Quid de l’utilisation éventuelle des reports à nouveau ?

Daniel While – Nos SCPI ont effectivement des réserves. Mais je ne crois pas qu’il faille se concentrer sur ce ratio. Le niveau des reports à nouveau, et leur éventuelle utilisation, ne sont pas le critère principal pour juger de la capacité d’une SCPI à traverser la crise. Je rappelle en effet que si le rendement des actifs sous gestion permet de dégager beaucoup de report à nouveau, c’est que ces actifs sont a priori plus exposés aux risques du marché. Inversement, moins de rendement additionnel signifie généralement moins de risques additionnels. D’une certaine façon, ce que la SCPI « gagne » en RAN, elle le perd en vulnérabilité. Les deux mois de confinement ont eu, certes, un impact sur la rentabilité de certaines SCPI du marché. Mais il ne s’agit que du « premier tour ». Le second tour, celui qui s’amorce aujourd’hui, aura des conséquences bien plus importantes.

C’est-à-dire ?

Daniel While – Fin 2020, nous aurons une vision plus précise de la façon dont les entreprises – c’est-à-dire les locataires – auront résisté à la récession. Et lesquelles auront survécu. Le sujet de ce « second tour » n’est donc pas lié aux niveaux des reports à nouveau, ou du pourcentage de loyers impayés ou reportés. Le sujet, c’est la qualité des actifs sous gestion et la solvabilité des locataires qui les occupent.

L’indicateur phare de la santé des SCPI est donc la pertinence de leurs investissements…

Daniel While – Exactement. En sachant que les SCPI, en tant que produits de placement de long terme, ont d’autres atouts pour surmonter ou atténuer les effets de la crise. D’abord, parce que les SCPI sont des produits « lents » en termes de revalorisation. Je rappelle en effet que le prix des parts ne réplique pas « en temps réel » les valeurs d’expertise. Ce prix peut en outre varier dans une fourchette de plus ou moins 10 % autour de ces valeurs d’expertise. Ou, plus exactement, de la valeur de reconstitution. C’est une marge de manœuvre dont dispose la société de gestion. Elle permet de ne pas pénaliser les porteurs de parts en cas de crise ponctuelle. Donc, même si le repricing était plus important que prévu, il n’affecterait pas mécaniquement et immédiatement la valeur des parts de SCPI.

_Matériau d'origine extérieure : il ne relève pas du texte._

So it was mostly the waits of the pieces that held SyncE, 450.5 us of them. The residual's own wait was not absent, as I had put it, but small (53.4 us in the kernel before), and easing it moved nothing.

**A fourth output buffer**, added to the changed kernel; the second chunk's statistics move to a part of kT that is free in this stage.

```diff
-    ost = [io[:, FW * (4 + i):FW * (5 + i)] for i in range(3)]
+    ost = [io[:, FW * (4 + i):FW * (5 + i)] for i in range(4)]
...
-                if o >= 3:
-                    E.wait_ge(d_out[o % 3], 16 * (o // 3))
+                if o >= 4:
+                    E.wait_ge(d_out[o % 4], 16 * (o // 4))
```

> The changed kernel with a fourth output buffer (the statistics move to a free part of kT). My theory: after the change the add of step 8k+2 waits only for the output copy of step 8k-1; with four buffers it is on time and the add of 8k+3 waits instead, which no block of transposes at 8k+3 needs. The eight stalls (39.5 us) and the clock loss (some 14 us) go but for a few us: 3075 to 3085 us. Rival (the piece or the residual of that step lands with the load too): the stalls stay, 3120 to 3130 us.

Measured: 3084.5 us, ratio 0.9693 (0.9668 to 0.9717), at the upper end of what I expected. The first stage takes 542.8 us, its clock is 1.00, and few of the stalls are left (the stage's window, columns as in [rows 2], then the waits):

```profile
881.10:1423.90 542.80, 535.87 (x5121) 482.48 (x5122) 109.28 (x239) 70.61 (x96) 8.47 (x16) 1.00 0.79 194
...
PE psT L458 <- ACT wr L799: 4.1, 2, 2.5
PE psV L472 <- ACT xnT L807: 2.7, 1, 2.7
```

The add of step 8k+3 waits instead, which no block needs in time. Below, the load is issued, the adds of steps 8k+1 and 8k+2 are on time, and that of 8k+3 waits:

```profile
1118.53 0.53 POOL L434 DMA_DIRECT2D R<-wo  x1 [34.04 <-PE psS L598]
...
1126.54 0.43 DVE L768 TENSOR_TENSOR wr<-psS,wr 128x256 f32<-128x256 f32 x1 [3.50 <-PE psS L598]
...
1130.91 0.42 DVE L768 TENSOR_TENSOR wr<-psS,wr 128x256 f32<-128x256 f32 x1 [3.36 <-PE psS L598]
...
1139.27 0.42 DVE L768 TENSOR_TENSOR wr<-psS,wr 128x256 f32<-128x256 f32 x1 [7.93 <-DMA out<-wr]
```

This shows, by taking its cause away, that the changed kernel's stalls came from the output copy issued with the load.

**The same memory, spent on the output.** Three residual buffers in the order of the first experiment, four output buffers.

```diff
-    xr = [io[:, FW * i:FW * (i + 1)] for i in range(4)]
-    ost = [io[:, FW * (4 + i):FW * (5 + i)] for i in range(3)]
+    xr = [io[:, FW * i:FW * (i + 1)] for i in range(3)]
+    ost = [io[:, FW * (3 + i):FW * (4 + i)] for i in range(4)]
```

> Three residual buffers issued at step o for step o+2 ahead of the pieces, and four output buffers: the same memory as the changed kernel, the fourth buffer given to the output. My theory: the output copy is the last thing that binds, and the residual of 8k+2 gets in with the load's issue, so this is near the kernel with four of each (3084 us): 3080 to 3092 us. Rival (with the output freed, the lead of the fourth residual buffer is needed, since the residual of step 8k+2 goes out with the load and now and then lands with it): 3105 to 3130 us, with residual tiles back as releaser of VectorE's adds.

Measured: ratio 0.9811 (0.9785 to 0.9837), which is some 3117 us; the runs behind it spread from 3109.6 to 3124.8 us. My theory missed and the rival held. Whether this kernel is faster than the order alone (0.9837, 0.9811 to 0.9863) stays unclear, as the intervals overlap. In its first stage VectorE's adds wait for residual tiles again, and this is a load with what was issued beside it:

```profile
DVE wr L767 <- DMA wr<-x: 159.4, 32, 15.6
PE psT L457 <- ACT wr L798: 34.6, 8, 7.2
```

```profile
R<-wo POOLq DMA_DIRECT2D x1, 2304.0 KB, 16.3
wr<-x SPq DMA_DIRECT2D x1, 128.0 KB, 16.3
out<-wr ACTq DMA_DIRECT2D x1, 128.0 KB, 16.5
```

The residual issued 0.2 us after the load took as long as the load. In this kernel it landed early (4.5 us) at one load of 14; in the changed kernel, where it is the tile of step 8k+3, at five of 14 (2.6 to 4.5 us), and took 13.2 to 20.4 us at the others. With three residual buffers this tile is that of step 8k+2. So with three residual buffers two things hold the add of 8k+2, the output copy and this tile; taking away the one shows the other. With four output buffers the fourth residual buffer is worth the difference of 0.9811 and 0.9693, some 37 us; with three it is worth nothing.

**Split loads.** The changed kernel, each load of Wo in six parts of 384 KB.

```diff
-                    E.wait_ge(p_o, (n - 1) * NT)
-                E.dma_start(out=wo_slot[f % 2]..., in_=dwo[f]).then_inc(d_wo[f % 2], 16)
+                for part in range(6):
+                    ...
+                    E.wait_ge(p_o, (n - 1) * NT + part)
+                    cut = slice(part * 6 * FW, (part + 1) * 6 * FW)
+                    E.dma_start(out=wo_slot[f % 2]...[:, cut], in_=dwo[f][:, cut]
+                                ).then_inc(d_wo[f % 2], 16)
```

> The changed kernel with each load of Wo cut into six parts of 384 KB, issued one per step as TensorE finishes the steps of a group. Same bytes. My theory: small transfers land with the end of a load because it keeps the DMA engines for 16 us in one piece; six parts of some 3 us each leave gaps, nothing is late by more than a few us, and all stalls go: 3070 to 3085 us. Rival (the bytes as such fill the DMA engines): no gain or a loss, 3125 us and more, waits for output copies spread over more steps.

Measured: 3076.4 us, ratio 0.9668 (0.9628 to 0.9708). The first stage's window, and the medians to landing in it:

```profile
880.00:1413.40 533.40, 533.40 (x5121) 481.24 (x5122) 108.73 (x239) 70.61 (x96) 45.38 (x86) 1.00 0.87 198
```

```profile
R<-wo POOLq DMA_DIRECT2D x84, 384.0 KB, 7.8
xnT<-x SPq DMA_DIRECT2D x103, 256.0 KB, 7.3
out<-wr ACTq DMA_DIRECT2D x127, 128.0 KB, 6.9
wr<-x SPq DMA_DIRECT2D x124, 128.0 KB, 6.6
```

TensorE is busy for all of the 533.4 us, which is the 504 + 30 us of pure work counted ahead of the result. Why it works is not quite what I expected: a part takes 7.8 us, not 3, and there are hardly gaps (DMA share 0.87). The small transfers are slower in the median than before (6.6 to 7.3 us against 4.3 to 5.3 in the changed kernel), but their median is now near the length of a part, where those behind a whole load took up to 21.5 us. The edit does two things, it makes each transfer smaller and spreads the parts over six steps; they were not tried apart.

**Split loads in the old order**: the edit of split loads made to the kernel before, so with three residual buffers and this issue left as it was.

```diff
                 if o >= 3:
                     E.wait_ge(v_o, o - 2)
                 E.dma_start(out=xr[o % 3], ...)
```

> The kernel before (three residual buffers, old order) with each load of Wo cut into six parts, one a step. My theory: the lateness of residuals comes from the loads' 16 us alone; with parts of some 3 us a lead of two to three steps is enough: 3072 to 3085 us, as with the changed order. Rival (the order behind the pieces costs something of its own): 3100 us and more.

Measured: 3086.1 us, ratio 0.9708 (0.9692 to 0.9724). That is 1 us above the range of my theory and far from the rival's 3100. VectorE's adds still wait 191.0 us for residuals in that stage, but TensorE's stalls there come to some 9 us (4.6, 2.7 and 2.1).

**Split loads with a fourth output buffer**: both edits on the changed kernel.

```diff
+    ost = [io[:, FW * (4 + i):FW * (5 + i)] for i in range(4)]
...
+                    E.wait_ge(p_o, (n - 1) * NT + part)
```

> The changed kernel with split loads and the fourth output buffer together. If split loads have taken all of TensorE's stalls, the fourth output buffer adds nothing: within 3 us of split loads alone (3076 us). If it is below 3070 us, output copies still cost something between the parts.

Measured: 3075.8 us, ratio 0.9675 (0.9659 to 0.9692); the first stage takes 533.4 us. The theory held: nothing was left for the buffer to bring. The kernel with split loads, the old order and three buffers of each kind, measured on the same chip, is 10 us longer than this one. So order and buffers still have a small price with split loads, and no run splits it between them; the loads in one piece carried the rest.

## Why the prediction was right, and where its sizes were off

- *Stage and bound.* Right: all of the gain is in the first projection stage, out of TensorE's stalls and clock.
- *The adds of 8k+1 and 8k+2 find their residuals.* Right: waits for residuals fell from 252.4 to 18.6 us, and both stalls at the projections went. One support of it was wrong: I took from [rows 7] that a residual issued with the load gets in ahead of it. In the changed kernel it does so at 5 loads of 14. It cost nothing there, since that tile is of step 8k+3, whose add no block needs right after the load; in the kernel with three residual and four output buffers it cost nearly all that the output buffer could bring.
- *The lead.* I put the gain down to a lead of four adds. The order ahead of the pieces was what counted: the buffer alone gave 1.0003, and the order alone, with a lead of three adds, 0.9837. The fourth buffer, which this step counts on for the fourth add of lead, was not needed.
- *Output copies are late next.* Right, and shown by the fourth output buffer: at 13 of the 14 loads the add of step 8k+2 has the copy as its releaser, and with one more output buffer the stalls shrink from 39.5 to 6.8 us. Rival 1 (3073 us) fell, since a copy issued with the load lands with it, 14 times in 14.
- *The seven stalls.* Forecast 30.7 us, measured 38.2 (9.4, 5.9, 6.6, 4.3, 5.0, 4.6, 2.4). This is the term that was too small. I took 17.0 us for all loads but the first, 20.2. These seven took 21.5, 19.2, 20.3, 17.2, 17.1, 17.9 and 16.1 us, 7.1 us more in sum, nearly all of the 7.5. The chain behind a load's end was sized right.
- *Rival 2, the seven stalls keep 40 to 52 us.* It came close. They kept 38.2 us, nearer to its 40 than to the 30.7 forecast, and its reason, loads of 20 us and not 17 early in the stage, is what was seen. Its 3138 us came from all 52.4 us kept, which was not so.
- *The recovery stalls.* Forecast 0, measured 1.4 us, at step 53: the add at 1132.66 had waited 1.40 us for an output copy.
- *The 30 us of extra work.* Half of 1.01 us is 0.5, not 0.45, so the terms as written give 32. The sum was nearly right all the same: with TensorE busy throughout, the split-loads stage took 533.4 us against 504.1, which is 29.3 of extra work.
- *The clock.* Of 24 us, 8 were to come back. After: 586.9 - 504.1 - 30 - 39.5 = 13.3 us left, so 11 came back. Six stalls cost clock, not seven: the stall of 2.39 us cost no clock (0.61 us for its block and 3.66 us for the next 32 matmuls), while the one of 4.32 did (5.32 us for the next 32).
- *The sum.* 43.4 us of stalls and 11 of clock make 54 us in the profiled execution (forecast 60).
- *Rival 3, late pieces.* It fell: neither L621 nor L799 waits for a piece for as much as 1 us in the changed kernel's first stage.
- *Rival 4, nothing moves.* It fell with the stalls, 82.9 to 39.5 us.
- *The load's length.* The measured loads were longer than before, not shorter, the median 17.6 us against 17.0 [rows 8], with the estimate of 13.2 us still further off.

Qu’en est-il de la liquidité des SCPI. N’est-ce pas là que se situe le principal risque ?…

Daniel While – C’est effectivement un risque. Mais il n’est heureusement pas d’actualité. L’une des raisons -et c’est un autre des atouts des SCPI aujourd’hui -, est la taille moyenne des véhicules. En dix ans, leur capitalisation a fortement augmenté. Certaines SCPI pèsent désormais plus de 2 milliards d’euros. C’est un facteur de protection pour les porteurs de parts. On est très loin de la configuration du marché des années 90, période au cours de laquelle des problèmes de liquidité sont effectivement apparus. Aujourd’hui, contrairement à cette époque, les SCPI sont plus solides, mieux capitalisées. Et leur marché secondaire est beaucoup plus fluide et mieux organisé.

Pas de vague de rachats à signaler, donc…

Daniel While – La situation, là encore, ne ressemble en rien à celle qui prévalait en 2008. A l’époque, des rachats massifs ont effectivement pesé sur la valorisation des parts. Aujourd’hui, ces demandes de rachat sont marginales. Et, surtout, les SCPI continuent à collecter. Cette collecte est notamment soutenue par l’assurance-vie. Depuis le changement de politique des assureurs, en fin d’année dernière, sur le fonds en euro, les SCPI, ainsi que d’autres unités de compte immobilières, entrent en effet plus systématiquement dans les allocations dites « sécurisées ». Il n’y a pas, a priori, de raison pour que ce flux se tarisse. D’autant que durant le confinement, plus de 55 Md€ d’épargne forcée se sont constitués. Une partie de ces sommes a vocation à être investie…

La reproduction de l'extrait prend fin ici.